Amplitude of $x$-Fourier modes for a 3D steady state in plane Couette flow vs $R$ for $(\alpha ,\gamma )=(1,2)$. Top to bottom: $O(1)$ streak $u_0(y,z)-\overline{u}(y)$, $O(R^{-0.9})$ fundamental mode $|w_1|$, $O(R^{-1})$ streamwise rolls ($v_0$, $w_0$) and $o(R^{-1})$ $|{\mathit{v}}_2|$ and $|{\mathit{v}}_3|$. Continued beyond $R=6168$ by dropping all harmonics. $R_{\mathrm{sn}}\approx 164$ is the turning point where lower and upper branch solutions coalesce.

Figure 2

Contours of $v_0(y,z)$ (solid, top) and $|v_1(y,z)|$ (solid, bottom) both with contours of $u_0(y,z)=[-2:2]/3$ (dashed) for $(\alpha ,\gamma ,R)=(1,2,50171)$. The critical layer $u_0(y,z)=0$ is shown as a bold solid curve in both plots.

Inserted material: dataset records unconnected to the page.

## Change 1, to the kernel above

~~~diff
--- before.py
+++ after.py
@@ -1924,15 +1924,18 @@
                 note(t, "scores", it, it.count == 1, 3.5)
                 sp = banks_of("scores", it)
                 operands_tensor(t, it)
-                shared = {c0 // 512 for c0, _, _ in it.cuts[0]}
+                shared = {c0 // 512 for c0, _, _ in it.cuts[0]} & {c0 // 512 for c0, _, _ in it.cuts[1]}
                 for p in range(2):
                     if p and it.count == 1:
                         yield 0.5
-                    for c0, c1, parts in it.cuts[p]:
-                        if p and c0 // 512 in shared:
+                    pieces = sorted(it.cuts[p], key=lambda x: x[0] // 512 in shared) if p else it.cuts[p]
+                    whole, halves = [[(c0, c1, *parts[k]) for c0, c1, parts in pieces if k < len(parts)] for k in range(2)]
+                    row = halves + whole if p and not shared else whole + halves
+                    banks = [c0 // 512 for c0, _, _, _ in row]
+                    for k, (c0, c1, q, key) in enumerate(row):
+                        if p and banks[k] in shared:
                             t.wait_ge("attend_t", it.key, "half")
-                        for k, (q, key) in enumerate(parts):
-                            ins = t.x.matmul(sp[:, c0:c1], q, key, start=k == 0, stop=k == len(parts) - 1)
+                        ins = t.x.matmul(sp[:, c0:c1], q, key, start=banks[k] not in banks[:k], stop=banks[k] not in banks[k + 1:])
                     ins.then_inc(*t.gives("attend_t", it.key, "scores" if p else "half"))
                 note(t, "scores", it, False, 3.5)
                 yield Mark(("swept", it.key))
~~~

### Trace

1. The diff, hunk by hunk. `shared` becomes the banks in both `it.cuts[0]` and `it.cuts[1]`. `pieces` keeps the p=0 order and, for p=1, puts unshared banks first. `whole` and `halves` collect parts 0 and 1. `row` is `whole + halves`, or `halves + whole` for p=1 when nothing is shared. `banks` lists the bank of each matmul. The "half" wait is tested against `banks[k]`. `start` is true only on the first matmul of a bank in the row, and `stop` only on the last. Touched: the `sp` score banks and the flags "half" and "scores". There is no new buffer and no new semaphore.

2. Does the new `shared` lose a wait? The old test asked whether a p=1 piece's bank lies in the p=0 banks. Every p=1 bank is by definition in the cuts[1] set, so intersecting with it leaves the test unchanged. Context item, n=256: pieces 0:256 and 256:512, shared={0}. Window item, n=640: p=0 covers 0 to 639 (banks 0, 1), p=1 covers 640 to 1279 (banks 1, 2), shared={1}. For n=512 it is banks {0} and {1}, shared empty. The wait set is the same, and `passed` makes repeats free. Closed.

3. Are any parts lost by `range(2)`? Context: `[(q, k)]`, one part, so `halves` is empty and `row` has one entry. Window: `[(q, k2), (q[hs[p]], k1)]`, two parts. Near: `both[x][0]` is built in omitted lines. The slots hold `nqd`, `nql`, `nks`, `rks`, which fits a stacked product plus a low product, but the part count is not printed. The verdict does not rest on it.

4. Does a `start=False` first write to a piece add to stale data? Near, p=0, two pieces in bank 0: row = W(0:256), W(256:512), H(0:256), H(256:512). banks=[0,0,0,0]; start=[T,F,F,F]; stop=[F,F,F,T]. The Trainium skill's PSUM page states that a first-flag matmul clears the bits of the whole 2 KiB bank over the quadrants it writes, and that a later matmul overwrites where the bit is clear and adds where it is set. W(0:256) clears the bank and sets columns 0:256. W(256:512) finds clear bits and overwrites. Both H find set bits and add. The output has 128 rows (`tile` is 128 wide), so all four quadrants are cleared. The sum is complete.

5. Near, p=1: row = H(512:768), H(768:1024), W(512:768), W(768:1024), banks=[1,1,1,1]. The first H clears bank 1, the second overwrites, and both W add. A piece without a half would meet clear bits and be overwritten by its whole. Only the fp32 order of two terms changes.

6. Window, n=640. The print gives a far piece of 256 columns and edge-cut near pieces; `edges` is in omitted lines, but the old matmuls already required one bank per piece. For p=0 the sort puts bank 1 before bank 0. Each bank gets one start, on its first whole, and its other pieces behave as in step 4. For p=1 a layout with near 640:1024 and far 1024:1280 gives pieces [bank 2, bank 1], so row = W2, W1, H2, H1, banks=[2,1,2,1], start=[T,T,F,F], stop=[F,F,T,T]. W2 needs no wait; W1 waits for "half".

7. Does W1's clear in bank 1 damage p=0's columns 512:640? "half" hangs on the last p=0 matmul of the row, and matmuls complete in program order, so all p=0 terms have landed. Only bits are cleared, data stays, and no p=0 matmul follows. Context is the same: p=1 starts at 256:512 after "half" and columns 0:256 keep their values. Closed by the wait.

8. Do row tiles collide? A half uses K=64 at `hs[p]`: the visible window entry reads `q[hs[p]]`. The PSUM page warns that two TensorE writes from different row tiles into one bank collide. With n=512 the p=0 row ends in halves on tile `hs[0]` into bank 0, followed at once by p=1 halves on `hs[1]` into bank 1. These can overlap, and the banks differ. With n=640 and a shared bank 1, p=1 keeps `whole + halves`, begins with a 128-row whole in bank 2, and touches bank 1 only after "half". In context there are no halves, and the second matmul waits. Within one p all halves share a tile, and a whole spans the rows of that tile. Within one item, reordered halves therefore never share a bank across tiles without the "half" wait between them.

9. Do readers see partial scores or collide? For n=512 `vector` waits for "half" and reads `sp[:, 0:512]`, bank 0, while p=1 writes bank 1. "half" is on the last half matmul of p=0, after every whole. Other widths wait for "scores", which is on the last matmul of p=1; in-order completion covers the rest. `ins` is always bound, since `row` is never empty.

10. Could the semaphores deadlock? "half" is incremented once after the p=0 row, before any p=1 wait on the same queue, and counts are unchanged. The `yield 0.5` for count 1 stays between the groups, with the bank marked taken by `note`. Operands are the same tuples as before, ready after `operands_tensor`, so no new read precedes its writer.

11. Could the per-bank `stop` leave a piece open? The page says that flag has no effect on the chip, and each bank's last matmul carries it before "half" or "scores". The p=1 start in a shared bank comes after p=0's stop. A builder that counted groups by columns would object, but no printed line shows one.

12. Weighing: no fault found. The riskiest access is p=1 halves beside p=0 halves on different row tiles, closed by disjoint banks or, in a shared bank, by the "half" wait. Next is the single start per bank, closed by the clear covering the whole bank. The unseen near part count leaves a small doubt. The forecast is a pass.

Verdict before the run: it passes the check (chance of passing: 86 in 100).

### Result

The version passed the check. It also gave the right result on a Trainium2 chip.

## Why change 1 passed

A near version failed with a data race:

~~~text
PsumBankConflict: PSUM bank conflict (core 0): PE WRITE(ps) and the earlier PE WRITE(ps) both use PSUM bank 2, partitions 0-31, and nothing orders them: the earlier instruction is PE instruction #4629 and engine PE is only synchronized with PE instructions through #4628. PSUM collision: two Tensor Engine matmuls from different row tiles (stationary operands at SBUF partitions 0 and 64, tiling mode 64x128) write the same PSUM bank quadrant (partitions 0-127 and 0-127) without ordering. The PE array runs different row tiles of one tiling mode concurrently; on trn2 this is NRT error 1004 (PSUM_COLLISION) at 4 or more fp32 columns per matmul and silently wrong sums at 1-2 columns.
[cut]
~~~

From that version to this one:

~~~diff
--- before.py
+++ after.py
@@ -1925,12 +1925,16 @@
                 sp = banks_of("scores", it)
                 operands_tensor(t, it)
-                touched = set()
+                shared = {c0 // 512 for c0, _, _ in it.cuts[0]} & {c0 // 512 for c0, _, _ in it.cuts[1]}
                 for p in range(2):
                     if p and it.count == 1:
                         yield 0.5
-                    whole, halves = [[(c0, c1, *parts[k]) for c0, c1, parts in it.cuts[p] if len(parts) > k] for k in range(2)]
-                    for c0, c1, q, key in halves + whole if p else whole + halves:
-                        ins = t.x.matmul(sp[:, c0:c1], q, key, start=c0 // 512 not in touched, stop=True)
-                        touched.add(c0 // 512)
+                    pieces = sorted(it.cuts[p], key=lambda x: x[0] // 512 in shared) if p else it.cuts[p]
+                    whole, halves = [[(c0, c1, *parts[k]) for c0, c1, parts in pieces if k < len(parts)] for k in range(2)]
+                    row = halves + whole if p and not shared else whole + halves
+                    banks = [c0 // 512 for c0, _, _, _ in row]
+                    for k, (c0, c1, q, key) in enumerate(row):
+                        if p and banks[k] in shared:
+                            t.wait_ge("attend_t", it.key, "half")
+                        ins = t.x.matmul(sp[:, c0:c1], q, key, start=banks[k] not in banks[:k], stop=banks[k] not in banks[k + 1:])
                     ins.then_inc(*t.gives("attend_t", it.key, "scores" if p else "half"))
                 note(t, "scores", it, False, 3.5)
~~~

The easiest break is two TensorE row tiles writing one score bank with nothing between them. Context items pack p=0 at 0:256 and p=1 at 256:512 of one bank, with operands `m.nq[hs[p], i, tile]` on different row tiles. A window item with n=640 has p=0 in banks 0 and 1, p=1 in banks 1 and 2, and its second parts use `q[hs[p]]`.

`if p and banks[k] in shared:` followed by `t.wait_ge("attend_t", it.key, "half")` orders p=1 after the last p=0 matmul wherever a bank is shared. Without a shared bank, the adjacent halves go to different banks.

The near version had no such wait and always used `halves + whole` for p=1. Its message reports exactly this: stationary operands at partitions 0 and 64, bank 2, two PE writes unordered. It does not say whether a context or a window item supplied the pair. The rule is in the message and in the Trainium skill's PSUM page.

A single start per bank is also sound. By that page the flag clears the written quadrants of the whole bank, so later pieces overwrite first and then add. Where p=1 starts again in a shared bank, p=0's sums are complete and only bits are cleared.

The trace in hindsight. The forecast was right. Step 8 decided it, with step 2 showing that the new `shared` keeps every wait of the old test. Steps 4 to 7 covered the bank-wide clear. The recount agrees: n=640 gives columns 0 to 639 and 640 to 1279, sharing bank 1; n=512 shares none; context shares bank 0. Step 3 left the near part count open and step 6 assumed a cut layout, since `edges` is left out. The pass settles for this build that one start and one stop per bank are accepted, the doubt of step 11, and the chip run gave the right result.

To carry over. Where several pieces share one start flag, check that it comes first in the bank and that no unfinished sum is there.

Top (bottom) wall at $y=1$ ($-1$) moves into (out of) the page so no-slip boundary conditions impose $u_0(\pm 1,z)=\pm 1$ and $v_0(\pm 1,z)=0$.

Figure 3

Contours of $|v_1|$ for $(\alpha ,\gamma )=(1,2)$ at $R=50171$ (solid) and 12 637 (dashed) stretched by $R^{1/3}$ factors along curves normal to $u_0$ contours to match $|v_1|$ contours at $R=3079$ (dash-dot line). The (almost overlapping) black and yellow solid curves show $u_0(y,z)=0$ at the 3 $R$’s.

Figure 4

The single unstable eigenvalue of the lower branch state $(\alpha ,\gamma )=(1.14,2.5)$ as function of $R$. Asympotic scaling is $\approx O(R^{-0.48})$. There is an extra complex conjugate pair near the onset $R_{\mathrm{sn}}\approx 218$.

Figure 5

Energy input/dissipation rate starting near the lower branch fixed point $(\alpha ,\gamma ,R)=(1,2,1000)$ on its unstable manifold. In one direction, the flow goes to turbulence while in the other direction it relaminarizes. The dot spacing is $△t=5$. The blue marker at (1,1) is the laminar flow, green marker at (1.35,1.35) is the lower branch state and the red marker at (3.89,3.89) is its upper branch brother.